▶ [The problem]
Please copy the lines below exactly, from the first one through the line showing "### What was edited?".
Data supplied below:
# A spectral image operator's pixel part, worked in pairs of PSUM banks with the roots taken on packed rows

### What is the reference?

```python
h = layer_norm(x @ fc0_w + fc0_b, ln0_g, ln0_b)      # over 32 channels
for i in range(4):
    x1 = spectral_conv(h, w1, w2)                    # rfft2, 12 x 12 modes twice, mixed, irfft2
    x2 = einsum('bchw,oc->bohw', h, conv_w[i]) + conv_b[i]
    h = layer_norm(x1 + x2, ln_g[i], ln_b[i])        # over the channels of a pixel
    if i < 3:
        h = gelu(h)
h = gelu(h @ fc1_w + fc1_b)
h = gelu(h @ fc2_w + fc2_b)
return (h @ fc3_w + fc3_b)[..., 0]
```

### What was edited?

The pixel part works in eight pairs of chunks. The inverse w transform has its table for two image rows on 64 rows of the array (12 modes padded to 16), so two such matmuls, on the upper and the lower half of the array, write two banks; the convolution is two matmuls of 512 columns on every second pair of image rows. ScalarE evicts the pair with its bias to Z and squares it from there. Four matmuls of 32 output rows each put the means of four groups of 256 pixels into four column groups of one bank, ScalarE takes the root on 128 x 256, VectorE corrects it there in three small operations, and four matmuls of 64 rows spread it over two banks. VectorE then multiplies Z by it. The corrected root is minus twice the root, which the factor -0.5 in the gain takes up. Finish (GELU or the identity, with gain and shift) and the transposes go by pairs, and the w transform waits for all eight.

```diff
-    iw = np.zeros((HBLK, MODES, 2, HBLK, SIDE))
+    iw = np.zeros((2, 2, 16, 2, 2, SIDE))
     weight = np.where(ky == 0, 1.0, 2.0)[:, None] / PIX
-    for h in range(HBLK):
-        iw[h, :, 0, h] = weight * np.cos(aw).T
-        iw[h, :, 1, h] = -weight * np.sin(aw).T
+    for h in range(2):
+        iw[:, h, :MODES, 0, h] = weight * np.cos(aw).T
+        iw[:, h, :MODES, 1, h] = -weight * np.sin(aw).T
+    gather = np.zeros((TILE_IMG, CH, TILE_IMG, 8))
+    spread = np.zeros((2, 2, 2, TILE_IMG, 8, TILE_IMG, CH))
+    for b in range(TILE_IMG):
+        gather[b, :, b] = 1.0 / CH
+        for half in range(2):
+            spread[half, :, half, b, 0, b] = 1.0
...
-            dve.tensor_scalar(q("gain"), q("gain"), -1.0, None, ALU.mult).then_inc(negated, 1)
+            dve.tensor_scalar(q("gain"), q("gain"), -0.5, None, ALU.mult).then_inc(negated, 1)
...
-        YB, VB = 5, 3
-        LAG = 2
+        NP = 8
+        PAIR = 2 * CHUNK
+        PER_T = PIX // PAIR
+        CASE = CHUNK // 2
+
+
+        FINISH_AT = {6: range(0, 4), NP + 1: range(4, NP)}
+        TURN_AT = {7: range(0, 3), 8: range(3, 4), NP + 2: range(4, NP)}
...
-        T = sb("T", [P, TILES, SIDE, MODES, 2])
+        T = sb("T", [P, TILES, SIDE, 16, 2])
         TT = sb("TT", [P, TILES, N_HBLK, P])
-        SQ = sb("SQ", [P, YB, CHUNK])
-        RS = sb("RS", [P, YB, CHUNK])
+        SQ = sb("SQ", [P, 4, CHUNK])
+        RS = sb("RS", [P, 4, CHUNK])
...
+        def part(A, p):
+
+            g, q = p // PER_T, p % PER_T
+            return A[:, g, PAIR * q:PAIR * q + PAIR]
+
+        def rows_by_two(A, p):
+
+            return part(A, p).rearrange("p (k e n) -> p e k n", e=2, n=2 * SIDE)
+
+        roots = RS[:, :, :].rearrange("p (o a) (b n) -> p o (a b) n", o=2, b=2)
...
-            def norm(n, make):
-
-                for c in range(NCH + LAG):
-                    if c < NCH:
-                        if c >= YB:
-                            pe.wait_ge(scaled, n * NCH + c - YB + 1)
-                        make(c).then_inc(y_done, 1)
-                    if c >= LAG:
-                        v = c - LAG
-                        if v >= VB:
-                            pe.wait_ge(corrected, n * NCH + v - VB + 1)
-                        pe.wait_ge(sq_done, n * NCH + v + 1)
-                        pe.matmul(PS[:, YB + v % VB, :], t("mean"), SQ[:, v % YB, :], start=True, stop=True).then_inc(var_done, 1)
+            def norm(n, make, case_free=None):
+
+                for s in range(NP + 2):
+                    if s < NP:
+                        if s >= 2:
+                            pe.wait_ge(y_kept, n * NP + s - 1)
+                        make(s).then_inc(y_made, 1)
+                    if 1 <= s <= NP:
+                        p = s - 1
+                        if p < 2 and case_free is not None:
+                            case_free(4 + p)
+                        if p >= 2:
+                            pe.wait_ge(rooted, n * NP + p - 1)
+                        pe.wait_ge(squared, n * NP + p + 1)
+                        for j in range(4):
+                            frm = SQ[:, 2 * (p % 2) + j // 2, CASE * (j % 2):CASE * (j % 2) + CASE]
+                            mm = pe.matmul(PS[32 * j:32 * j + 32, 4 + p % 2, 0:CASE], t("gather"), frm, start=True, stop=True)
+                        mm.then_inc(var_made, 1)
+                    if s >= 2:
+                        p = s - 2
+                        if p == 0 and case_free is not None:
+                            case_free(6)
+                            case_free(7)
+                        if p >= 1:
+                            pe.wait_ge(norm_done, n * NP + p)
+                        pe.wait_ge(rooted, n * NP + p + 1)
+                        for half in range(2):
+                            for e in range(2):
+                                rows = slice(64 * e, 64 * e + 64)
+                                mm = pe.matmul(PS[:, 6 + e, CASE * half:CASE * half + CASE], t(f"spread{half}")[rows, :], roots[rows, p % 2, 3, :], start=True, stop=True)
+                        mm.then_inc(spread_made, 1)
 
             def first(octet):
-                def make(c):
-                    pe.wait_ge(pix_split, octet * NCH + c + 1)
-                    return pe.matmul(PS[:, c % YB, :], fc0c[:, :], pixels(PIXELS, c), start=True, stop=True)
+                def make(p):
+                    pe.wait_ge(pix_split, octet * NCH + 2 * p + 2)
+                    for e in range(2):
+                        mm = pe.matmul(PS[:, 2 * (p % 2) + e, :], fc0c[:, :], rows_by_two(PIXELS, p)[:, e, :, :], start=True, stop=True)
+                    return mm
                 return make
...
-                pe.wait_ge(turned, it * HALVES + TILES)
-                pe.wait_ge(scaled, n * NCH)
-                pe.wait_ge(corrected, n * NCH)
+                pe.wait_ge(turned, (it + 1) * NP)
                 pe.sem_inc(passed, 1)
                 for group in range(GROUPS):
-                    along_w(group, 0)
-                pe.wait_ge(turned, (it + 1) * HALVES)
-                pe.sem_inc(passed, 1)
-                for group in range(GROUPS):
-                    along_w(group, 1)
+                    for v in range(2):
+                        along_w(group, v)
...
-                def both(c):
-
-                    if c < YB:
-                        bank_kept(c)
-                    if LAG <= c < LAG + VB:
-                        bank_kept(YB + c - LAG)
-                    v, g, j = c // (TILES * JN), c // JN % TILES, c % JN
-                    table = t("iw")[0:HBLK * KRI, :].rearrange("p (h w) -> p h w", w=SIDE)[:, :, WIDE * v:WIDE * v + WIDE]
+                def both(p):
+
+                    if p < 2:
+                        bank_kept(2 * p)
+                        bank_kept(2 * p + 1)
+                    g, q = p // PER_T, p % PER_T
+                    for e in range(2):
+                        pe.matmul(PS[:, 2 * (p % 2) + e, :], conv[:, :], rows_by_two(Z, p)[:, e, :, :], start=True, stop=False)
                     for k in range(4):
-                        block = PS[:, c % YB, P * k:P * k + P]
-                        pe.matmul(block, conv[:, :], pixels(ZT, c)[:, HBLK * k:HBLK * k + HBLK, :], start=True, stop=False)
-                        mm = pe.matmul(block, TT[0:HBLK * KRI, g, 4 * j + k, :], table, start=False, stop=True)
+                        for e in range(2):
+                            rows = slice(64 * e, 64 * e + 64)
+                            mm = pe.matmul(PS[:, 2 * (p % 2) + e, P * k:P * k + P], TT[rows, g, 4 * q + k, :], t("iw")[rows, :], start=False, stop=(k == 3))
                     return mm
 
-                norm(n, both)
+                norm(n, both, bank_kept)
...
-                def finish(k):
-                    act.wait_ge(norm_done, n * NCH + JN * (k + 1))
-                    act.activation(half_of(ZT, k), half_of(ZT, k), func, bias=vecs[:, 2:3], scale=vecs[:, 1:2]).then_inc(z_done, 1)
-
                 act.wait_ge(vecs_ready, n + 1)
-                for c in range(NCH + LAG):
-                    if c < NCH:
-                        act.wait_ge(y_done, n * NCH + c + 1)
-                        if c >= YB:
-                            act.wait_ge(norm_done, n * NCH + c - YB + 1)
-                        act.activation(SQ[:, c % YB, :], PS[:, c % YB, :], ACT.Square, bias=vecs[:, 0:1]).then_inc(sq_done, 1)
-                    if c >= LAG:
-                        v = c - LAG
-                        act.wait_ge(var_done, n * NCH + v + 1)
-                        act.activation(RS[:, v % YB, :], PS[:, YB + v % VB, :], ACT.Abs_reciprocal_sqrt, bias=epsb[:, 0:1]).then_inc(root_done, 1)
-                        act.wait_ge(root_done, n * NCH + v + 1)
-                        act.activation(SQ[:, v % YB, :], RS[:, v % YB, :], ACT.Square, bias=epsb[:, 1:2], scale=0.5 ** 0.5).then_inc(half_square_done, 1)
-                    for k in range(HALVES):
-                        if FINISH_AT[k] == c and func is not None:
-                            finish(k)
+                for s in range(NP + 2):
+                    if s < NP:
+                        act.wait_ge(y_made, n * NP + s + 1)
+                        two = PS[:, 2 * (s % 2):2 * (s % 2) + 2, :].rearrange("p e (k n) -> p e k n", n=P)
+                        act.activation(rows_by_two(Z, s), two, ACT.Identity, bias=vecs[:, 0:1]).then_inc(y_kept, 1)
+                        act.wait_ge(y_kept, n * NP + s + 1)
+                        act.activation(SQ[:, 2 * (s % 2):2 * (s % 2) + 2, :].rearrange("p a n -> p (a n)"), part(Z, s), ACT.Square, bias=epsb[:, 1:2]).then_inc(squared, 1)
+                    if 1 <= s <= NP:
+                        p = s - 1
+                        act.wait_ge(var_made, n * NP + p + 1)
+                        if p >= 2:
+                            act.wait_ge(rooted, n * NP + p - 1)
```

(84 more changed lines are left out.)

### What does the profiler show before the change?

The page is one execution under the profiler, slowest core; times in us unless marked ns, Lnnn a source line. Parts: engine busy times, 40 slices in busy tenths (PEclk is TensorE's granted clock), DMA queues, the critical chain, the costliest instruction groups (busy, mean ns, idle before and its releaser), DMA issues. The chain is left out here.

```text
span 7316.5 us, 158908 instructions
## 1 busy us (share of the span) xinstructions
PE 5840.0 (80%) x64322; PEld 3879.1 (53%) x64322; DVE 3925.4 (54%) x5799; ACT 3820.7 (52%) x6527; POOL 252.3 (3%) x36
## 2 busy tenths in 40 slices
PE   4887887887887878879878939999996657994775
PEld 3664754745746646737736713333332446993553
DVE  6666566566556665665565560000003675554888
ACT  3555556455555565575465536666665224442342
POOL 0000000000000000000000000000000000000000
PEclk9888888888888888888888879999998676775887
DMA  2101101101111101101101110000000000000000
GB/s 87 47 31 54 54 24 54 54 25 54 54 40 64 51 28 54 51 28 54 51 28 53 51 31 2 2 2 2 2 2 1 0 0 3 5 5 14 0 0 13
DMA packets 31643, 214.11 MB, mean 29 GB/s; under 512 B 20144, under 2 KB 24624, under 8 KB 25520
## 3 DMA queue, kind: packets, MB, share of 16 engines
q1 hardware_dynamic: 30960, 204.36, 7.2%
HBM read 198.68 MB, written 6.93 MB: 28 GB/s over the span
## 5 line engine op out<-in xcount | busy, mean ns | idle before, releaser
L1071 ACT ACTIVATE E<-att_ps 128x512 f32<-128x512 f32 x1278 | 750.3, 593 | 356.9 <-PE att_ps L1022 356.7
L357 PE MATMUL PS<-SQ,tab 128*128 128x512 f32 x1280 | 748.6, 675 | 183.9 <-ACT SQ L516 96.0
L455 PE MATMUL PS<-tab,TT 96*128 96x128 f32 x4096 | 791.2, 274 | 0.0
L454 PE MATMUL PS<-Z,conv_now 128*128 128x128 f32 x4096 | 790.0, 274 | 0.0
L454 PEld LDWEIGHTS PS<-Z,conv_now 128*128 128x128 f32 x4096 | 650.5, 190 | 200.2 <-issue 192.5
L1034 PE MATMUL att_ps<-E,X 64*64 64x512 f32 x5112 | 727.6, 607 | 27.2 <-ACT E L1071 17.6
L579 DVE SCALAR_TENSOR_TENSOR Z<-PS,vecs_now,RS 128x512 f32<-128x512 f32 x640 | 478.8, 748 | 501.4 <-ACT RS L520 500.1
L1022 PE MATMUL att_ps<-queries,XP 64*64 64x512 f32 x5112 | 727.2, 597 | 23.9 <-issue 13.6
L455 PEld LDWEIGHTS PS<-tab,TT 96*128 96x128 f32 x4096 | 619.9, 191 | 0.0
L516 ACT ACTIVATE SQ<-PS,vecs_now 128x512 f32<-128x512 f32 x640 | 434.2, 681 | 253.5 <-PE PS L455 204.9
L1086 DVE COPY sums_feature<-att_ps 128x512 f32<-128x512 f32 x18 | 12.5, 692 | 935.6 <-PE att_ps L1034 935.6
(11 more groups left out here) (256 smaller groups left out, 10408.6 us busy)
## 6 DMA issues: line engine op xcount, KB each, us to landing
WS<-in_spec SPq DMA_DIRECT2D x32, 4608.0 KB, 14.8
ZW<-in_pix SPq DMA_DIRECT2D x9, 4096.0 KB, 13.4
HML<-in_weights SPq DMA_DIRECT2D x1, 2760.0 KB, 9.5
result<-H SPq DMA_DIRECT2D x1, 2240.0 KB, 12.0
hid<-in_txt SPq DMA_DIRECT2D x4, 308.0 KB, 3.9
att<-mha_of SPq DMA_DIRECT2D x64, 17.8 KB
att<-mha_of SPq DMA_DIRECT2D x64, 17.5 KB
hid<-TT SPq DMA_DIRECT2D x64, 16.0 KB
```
End of Data supplied.
▶ [Written response]
# A spectral image operator's pixel part, worked in pairs of PSUM banks with the roots taken on packed rows

### What is the reference?

```python
h = layer_norm(x @ fc0_w + fc0_b, ln0_g, ln0_b)      # over 32 channels
for i in range(4):
    x1 = spectral_conv(h, w1, w2)                    # rfft2, 12 x 12 modes twice, mixed, irfft2
    x2 = einsum('bchw,oc->bohw', h, conv_w[i]) + conv_b[i]
    h = layer_norm(x1 + x2, ln_g[i], ln_b[i])        # over the channels of a pixel
    if i < 3:
        h = gelu(h)
h = gelu(h @ fc1_w + fc1_b)
h = gelu(h @ fc2_w + fc2_b)
return (h @ fc3_w + fc3_b)[..., 0]
```

### What was edited?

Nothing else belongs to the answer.